The right-wing app Parler launched the internet over ties with Siege

The conservative-friendly social network Parler was abducted from the internet over ties with the siege of the American Capitol

The conservative-friendly social network Parler was launched from the internet on Monday over ties to the siege of the US Capitol last week, but not before hackers made an archive of its posts, including any that could help organize the riot or document.

Amazon kicked Parler off its web hosting service, and the social media app immediately sued to get online again, telling a federal judge that the technology giant had violated its contract and abused its market power.

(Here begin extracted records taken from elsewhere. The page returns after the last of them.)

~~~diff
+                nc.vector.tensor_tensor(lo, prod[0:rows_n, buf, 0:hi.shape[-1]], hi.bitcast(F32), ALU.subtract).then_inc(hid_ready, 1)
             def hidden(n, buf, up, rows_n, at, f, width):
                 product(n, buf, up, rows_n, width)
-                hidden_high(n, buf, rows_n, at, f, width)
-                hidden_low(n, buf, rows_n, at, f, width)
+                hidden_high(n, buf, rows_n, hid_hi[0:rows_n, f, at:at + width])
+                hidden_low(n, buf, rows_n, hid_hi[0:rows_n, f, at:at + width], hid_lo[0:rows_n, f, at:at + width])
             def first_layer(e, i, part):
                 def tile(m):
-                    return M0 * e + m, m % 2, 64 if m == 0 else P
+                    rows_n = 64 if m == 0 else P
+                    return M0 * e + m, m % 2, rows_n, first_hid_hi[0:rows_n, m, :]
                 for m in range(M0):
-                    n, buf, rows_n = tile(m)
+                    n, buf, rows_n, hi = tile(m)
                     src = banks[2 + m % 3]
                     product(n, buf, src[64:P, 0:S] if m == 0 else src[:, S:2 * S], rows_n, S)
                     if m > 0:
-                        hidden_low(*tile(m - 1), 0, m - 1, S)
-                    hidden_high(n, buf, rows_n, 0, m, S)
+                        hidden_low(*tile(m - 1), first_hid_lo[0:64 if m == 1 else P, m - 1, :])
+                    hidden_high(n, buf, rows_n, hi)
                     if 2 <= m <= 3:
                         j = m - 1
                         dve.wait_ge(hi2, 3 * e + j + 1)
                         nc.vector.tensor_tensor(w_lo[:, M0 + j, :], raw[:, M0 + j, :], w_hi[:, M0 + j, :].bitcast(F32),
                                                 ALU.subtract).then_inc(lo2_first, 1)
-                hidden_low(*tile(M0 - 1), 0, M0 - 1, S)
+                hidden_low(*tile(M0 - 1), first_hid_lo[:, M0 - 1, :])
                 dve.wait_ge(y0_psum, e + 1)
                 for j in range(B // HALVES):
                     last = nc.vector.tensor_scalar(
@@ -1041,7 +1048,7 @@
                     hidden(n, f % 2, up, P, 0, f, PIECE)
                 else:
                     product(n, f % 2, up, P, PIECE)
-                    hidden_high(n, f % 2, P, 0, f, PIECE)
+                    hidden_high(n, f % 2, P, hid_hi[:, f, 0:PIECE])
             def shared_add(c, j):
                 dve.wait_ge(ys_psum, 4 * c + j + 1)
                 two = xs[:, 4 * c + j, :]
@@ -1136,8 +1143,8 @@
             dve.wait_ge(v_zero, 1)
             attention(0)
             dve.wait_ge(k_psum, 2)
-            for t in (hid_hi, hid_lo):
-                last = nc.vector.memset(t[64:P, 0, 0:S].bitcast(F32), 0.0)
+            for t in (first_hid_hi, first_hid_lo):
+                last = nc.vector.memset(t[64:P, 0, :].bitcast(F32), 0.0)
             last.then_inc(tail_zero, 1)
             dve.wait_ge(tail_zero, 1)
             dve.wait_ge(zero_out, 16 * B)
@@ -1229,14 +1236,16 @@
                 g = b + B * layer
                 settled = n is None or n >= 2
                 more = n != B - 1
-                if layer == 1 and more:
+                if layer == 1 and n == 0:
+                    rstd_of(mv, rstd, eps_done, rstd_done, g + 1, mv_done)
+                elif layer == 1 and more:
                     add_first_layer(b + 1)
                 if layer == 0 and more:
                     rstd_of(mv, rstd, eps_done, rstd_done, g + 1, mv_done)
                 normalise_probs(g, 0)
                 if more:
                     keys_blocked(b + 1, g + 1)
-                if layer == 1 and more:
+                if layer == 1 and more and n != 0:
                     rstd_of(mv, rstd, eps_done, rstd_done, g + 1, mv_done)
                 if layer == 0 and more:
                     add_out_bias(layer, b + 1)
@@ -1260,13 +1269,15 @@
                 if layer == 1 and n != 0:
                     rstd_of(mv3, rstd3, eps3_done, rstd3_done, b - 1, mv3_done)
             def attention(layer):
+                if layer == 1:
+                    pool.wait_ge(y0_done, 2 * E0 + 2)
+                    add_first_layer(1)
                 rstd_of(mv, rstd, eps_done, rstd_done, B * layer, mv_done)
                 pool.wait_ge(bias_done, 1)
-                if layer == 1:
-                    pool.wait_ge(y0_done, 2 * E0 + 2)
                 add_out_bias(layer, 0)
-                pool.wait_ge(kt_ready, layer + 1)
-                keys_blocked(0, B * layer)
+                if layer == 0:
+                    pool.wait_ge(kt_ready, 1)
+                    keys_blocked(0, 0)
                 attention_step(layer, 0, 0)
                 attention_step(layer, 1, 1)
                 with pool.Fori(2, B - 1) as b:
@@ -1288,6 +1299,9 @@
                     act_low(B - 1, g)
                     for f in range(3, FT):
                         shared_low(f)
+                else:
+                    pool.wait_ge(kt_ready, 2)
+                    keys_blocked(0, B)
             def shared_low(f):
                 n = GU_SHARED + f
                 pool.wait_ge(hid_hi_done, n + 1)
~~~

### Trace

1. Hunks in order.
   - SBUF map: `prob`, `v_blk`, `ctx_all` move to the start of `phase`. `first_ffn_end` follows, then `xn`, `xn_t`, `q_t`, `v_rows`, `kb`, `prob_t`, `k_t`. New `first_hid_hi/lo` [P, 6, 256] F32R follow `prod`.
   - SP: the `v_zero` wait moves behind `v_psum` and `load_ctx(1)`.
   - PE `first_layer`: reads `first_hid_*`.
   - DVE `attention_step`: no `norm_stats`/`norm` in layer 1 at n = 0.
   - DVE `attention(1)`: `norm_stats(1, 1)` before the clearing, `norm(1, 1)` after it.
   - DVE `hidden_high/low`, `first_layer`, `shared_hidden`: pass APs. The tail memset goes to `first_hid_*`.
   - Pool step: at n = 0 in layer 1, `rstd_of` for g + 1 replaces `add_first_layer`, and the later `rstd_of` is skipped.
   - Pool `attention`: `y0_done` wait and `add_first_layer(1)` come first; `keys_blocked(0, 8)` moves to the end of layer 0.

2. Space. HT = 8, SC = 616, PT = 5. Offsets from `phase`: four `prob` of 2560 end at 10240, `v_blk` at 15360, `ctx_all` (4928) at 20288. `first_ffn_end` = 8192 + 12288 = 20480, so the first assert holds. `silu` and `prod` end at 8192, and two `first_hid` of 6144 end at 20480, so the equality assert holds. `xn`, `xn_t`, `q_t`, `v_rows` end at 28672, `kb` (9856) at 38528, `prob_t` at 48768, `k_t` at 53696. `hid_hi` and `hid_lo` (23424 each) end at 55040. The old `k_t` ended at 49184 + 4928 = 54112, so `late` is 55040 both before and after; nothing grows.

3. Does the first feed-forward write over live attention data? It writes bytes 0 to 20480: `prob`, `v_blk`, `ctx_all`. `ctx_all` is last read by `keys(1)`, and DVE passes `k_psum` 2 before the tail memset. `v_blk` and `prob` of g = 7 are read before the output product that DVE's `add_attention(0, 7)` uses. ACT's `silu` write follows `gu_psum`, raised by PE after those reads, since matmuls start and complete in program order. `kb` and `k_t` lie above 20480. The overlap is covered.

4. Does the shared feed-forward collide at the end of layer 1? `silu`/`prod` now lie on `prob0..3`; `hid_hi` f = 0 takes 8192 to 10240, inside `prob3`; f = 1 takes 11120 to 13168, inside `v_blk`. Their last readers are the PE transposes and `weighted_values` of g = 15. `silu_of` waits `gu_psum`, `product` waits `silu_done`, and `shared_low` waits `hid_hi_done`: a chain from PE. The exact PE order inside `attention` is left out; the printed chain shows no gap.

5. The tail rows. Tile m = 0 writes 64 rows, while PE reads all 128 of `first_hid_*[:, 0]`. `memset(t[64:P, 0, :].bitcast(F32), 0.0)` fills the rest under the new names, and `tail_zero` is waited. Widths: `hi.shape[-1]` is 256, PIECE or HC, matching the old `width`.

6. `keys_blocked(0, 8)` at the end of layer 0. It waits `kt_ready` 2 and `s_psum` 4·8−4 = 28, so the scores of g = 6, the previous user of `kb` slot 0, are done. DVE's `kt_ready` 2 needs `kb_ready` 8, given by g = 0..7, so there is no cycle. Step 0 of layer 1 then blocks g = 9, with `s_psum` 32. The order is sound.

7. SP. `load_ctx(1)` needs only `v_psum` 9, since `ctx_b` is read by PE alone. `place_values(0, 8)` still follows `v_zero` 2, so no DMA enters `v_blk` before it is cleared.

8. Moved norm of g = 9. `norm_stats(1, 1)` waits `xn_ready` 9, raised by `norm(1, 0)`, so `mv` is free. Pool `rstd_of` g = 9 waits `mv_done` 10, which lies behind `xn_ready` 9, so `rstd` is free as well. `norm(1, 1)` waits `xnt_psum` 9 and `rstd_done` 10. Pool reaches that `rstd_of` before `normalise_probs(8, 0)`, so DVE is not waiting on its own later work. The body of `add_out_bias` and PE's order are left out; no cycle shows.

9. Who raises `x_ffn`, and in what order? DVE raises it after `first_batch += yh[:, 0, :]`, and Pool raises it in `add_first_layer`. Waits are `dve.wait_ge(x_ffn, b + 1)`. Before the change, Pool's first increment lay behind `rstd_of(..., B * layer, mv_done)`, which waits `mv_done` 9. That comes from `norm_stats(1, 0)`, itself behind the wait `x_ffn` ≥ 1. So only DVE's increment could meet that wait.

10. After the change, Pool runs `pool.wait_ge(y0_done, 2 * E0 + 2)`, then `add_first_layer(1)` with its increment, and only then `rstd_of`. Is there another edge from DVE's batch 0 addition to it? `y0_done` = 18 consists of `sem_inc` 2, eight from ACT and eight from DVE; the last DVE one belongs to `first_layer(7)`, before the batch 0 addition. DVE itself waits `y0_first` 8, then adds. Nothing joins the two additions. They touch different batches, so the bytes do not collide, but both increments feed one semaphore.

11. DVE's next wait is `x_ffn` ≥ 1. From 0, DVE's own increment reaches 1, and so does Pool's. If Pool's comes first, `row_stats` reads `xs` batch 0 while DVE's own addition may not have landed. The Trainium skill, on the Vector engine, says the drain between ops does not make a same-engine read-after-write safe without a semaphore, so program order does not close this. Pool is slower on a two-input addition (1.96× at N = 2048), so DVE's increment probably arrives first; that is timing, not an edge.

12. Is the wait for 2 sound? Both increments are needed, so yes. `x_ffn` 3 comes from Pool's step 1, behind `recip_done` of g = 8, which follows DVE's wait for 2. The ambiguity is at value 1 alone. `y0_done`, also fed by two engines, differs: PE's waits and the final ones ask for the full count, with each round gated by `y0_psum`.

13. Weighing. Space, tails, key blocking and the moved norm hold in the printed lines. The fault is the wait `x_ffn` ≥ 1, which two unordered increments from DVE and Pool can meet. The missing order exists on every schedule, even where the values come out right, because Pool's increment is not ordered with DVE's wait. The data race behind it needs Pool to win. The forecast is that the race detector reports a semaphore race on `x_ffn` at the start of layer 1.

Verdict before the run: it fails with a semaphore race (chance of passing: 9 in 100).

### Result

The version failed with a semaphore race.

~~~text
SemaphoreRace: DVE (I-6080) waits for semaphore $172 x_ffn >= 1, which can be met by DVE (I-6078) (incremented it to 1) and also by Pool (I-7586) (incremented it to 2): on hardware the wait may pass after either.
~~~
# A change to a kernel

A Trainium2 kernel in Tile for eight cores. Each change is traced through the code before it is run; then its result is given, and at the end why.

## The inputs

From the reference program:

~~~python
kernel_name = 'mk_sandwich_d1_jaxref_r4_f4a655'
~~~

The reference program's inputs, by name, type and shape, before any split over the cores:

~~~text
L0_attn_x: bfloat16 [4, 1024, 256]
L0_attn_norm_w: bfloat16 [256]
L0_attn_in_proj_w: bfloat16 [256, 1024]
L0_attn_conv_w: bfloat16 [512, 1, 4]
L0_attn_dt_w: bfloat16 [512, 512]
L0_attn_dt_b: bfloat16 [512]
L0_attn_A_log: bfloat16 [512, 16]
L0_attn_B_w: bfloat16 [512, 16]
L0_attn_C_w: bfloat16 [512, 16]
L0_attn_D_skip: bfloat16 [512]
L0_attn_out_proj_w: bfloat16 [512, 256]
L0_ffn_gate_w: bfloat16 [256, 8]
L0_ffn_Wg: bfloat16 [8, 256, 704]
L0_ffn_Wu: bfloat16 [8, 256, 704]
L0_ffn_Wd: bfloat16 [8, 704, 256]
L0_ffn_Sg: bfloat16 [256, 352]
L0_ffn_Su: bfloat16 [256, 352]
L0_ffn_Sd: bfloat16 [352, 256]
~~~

The wave of Trump followers flocking to the service was short-lived. Google on Friday chased Parler’s smartphone app out of its app store because it allows postings to ‘incite ongoing violence in the US’.

Parler CEO John Matze dismissed the penalties as a coordinated attack by technology giants to destroy competition in the market. ‘

Matze indicated that there was little chance of getting Parler back online shortly after “every provider, from text messages to email providers, to our lawyers dropped us off on the same day,” he told Fox New Channel. Sunday “said. Morning Futures. ”

In a Monday interview with Fox Business, he said that the company “should even go and buy our own data centers and buy our own servers.”

Trump could also launch his own platform. But that will not happen overnight, and freedom of speech experts expect growing pressure on all social media platforms to curb arson, as Americans take stock of the violent takeover of the U.S. Capitol on Wednesday by a Trump-incited crowd .

Meanwhile, a group of activist hackers rescued much of what happened on Parler before it went offline and said they plan to place it in a public archive. One describes the operation on Twitter as “a bunch of people getting stuck in a burning building trying to grab as many things as possible.”

The action of downloading and archiving placements, including image files that can be linked to geographic locations, has instilled some fear among Parler users, although law enforcement would probably be able to access the data anyway , and experts said the archive did not contain information it was not publicly accessible.

“If it had not been done, we would have had only fragments and bits of the information Parler had before the removal,” said Gabriella Coleman, an anthropologist at McGill University who studied hacker movements. ‘This is important because people are increasingly there where people gather to organize themselves. You learn about motivations, ideological tactics. ”

Coleman said Trump loyalists are likely to find other ways to communicate, such as encrypted messaging programs or old-fashioned mailing lists, but only if they already know where like-minded groups can be found.